At the start of this match, as Suzie Bates and Sophie Devine walked out to open the batting, I thought it rather odd that they hadn’t chosen to mix up the batting order. With 2 openers on fire and the rest of the line-up distinctly under-cooked, why not give the middle order an outing ahead of Sunday’s final?
As it turned out, the batting order didn’t matter a jot.
There are two wrong ways to approach T20 cricket. The first is to do as Laura Wolvaardt and Dane van Niekerk did earlier today and form a partnership where, while you might manage to hang around, neither of you is able to bat at a strike rate of anything like 100. The second is to bosh it all over, but get yourselves out. New Zealand became masters of the second approach today.
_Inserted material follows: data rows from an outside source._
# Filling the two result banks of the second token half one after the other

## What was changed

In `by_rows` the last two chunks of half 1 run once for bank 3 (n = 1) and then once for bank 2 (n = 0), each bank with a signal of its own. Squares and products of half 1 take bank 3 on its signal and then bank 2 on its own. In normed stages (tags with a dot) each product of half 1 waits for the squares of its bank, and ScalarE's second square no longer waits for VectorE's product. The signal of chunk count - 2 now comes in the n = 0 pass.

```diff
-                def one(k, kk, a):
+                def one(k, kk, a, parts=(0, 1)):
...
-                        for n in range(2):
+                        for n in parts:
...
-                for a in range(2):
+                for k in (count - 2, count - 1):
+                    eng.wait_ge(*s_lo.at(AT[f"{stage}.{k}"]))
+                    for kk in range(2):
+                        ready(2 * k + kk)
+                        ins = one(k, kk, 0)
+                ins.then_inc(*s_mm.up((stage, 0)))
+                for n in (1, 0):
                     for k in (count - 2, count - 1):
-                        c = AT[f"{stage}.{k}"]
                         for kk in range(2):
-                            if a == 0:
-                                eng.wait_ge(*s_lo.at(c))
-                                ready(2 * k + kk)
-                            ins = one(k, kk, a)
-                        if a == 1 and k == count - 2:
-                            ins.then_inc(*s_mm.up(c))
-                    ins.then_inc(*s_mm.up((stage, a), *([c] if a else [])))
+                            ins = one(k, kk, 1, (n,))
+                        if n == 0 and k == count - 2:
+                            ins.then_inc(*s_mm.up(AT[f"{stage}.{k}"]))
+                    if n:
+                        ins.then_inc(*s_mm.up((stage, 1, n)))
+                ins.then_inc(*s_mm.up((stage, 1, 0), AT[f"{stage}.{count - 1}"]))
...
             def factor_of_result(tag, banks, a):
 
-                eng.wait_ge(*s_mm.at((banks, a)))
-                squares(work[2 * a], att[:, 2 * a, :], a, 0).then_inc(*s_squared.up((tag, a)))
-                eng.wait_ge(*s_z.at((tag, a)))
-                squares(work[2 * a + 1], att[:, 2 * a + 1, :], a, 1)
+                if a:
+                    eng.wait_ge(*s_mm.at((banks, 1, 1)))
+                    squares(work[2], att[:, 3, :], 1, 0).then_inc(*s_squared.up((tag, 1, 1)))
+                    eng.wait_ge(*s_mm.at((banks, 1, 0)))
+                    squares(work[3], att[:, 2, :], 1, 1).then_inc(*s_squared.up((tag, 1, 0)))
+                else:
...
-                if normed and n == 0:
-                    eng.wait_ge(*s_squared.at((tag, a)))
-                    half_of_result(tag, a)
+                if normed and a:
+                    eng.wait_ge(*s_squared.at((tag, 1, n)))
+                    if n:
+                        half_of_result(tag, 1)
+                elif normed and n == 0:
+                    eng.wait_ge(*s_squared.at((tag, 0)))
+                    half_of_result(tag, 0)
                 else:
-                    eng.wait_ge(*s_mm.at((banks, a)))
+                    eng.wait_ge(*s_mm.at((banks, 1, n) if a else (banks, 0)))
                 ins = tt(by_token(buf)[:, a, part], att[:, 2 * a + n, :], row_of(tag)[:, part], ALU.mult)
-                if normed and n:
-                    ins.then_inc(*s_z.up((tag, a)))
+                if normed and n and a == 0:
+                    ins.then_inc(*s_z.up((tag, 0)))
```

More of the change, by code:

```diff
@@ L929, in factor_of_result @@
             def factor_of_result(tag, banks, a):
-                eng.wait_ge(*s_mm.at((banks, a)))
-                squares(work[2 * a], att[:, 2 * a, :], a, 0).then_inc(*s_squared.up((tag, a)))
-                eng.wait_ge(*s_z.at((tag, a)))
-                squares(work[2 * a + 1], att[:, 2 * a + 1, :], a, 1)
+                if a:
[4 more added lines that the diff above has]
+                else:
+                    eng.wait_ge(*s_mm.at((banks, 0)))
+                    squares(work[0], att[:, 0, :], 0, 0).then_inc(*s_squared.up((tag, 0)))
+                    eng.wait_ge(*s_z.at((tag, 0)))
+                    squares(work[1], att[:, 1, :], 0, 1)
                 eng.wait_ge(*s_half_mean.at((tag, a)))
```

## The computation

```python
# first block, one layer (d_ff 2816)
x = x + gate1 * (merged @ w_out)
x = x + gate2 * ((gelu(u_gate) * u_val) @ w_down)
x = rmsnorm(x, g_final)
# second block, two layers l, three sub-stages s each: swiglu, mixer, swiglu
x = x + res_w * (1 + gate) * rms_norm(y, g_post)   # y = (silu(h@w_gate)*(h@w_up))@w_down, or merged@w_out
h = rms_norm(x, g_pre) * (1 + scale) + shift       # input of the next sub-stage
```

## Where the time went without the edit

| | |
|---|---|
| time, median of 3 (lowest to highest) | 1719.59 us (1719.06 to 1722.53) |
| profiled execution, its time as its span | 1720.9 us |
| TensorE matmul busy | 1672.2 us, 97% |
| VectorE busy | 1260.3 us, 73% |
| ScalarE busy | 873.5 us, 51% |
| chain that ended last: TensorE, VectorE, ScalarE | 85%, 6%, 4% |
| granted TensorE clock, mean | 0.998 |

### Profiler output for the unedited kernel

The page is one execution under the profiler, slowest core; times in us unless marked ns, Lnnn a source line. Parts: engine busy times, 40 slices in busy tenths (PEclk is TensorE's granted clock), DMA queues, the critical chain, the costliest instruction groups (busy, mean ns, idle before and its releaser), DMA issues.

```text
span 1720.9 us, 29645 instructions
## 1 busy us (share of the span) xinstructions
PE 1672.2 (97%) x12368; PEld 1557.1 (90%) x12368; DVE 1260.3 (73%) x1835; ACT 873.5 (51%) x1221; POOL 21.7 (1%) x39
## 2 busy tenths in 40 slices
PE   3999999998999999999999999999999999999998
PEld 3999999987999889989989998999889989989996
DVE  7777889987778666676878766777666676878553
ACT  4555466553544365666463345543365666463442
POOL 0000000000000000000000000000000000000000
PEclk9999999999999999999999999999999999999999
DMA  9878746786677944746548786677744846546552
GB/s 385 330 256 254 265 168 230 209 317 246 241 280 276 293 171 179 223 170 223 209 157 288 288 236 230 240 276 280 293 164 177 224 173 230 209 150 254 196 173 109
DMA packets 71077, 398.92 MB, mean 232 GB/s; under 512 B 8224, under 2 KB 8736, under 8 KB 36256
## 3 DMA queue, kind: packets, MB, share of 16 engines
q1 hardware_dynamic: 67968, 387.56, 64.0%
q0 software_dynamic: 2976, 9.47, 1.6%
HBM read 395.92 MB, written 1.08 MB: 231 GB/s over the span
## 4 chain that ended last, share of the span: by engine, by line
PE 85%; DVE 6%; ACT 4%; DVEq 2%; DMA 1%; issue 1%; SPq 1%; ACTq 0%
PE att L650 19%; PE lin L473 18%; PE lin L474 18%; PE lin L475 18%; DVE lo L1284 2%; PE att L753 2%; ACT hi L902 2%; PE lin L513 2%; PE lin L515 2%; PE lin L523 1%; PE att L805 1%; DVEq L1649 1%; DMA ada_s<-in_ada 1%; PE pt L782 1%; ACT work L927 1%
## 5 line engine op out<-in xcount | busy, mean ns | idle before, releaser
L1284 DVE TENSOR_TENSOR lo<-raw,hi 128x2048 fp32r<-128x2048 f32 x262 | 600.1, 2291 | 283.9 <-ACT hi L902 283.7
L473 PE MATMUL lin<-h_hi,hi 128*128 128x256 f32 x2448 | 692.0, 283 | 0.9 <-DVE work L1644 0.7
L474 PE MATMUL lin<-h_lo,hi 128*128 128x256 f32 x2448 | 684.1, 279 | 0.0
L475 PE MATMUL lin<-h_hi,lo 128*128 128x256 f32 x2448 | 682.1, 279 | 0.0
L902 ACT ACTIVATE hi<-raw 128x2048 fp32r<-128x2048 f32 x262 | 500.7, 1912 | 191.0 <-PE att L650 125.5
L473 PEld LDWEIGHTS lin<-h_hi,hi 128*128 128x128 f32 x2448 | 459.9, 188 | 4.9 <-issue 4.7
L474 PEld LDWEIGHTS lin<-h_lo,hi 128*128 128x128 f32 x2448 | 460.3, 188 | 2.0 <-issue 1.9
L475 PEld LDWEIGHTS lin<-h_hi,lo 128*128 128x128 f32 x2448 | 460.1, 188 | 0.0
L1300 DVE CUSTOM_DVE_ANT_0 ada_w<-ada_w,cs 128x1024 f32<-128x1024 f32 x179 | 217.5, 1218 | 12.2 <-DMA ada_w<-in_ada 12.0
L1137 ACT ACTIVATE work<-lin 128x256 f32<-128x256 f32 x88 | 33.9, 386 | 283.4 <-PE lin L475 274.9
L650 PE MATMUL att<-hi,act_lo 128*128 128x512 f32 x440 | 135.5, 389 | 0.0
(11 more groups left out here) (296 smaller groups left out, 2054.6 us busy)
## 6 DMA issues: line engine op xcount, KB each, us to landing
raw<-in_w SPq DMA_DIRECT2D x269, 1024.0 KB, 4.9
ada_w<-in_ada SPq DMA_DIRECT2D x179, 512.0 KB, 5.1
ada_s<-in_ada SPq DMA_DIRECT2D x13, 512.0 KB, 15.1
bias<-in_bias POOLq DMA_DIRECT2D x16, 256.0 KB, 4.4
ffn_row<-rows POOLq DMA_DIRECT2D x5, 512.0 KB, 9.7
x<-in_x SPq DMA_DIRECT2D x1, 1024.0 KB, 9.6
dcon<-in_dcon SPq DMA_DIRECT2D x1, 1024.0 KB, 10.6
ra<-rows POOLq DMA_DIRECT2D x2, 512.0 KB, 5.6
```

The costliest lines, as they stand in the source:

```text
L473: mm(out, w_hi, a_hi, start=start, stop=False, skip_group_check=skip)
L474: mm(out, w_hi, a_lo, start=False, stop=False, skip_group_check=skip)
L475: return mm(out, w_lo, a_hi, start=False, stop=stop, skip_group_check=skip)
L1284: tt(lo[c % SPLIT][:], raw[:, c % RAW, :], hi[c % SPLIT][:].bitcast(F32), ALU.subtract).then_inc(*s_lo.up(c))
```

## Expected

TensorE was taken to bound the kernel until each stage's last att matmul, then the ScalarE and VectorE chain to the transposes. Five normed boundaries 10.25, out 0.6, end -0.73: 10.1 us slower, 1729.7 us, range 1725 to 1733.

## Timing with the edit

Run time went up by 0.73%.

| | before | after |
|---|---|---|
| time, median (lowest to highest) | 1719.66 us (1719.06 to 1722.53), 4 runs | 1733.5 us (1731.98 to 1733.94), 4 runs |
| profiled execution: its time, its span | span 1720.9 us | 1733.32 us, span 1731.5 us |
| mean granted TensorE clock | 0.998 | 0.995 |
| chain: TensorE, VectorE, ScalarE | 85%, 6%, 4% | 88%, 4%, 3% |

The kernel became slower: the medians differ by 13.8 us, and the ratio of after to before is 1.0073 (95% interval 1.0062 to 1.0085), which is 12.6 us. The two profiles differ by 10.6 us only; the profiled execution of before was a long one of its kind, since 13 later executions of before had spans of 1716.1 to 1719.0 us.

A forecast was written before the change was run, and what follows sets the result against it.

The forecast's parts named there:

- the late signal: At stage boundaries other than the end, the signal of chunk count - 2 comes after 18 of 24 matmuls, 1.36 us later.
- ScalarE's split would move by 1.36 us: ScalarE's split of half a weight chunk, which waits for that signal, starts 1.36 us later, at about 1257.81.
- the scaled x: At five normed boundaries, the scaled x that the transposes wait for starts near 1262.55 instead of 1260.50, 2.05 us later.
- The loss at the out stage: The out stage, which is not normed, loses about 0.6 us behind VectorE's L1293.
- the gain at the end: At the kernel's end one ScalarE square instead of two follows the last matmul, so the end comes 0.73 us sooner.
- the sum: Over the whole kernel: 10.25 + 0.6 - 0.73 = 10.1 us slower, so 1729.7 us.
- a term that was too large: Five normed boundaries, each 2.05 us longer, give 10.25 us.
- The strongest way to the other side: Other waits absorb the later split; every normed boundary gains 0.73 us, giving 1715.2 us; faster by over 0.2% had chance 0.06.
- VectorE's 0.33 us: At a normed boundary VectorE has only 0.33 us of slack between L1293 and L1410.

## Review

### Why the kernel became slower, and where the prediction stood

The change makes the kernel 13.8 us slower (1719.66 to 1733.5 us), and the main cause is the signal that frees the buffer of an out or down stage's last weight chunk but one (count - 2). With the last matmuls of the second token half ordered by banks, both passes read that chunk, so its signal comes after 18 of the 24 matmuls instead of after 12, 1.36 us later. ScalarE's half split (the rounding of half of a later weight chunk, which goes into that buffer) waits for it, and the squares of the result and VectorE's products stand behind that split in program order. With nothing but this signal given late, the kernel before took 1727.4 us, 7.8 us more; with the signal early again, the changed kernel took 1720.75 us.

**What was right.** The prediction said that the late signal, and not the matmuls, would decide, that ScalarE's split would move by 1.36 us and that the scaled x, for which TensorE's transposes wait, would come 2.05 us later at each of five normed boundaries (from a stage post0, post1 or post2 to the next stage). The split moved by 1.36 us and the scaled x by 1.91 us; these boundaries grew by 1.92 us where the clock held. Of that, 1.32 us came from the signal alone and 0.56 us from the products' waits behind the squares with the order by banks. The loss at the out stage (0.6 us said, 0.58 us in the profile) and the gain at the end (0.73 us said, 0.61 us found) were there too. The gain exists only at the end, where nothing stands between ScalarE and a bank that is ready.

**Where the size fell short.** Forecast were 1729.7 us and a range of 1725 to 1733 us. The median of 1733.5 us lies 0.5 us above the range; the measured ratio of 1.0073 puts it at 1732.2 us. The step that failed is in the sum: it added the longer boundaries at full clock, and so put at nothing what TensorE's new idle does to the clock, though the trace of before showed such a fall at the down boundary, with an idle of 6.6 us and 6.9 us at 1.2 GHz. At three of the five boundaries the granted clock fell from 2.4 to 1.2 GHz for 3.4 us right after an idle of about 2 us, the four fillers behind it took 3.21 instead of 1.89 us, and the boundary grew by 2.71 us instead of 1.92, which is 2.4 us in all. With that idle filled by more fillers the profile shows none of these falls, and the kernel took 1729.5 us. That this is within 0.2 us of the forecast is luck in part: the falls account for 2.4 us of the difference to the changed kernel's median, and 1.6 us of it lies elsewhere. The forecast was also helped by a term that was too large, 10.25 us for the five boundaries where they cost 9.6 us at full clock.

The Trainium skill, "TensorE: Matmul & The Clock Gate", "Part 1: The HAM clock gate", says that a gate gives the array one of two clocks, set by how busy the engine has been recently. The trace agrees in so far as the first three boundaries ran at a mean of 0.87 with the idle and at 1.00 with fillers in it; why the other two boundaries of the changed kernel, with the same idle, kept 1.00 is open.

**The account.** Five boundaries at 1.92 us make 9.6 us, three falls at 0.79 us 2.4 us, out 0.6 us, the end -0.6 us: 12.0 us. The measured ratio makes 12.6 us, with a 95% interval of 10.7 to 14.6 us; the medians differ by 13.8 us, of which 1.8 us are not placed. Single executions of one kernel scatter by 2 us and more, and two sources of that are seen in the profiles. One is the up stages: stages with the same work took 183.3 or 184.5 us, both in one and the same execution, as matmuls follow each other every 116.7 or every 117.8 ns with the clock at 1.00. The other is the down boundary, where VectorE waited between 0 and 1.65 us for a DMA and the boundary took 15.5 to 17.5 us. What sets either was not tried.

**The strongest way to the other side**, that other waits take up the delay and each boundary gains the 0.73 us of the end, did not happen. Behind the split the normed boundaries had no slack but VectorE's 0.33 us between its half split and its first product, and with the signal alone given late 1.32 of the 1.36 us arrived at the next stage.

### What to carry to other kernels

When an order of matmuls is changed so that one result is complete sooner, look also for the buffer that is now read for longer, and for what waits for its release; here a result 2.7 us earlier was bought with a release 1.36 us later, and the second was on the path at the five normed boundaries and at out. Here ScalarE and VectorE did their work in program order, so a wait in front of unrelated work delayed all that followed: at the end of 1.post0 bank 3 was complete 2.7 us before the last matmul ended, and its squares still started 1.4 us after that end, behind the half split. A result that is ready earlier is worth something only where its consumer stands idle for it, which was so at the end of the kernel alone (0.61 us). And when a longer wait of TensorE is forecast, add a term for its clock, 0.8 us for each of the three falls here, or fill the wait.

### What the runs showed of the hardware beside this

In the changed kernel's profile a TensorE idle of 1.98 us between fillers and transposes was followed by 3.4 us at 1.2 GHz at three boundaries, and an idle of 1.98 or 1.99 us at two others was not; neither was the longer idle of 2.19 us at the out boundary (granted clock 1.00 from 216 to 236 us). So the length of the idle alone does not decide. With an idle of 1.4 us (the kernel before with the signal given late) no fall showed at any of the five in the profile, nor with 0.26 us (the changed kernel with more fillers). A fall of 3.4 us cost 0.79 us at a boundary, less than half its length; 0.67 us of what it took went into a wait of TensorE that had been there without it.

On 64-2, halfway through their innings and with the lean, mean fighting machine that is Sophie Devine unbeaten at one end, what New Zealand really needed was for a measured, mature approach to batting at the other. What they got was a middle order that, after Amy Satterthwaite fell victim to Katie George’s full, straight slower ball, collapsed in a heap – their last 7 wickets falling for 38 runs.
England fielded like tigresses – the highlights another stumping to add to Sarah “Legside” Taylor’s showreel; and two absolutely outstanding catches in the deep by Amy Jones off the bowling of Anya Shrubsole, Jones diving forwards both times to snatch the ball out of the air.
But New Zealand displayed a recklessness that England were able to take advantage of: slogging when they needed to defend; sweeping when they needed to play straight. Instead of letting Devine field the strike, they tried and failed to do her job for her.
Meanwhile Devine, who had said at the halfway point that a par score on this pitch was 150, looked on from the other end in disbelief.
“We just didn’t have enough batters that played smart enough cricket there with Sophie at the end,” Suzie Bates told us after the match. “She knew she could put her foot down and accelerate the innings but partners didn’t stick with her. It made it difficult for Sophie to kick on – she was caught in 2 minds which is never easy.”
Were they tired after that first game v South Africa? “It wasn’t about being tired – it just wasn’t clinical cricket. We play 50 over cricket and we’ve trained hard for this. I just don’t think we were smart enough.”
Looking ahead to Sunday’s final, Bates was upbeat:
“We can only get better after that second effort today! We’ve got to take what we did against South Africa and do it for longer.”
But the ease with which England chased down the required runs – a beautiful half-century from Sarah Taylor, plus unbeaten contributions from Nat Sciver and Heather Knight, as England’s middle-order did what New Zealand’s had failed to do and steadied the ship – surely suggests that a win for the home side at Chelmsford is the most likely result, come the weekend.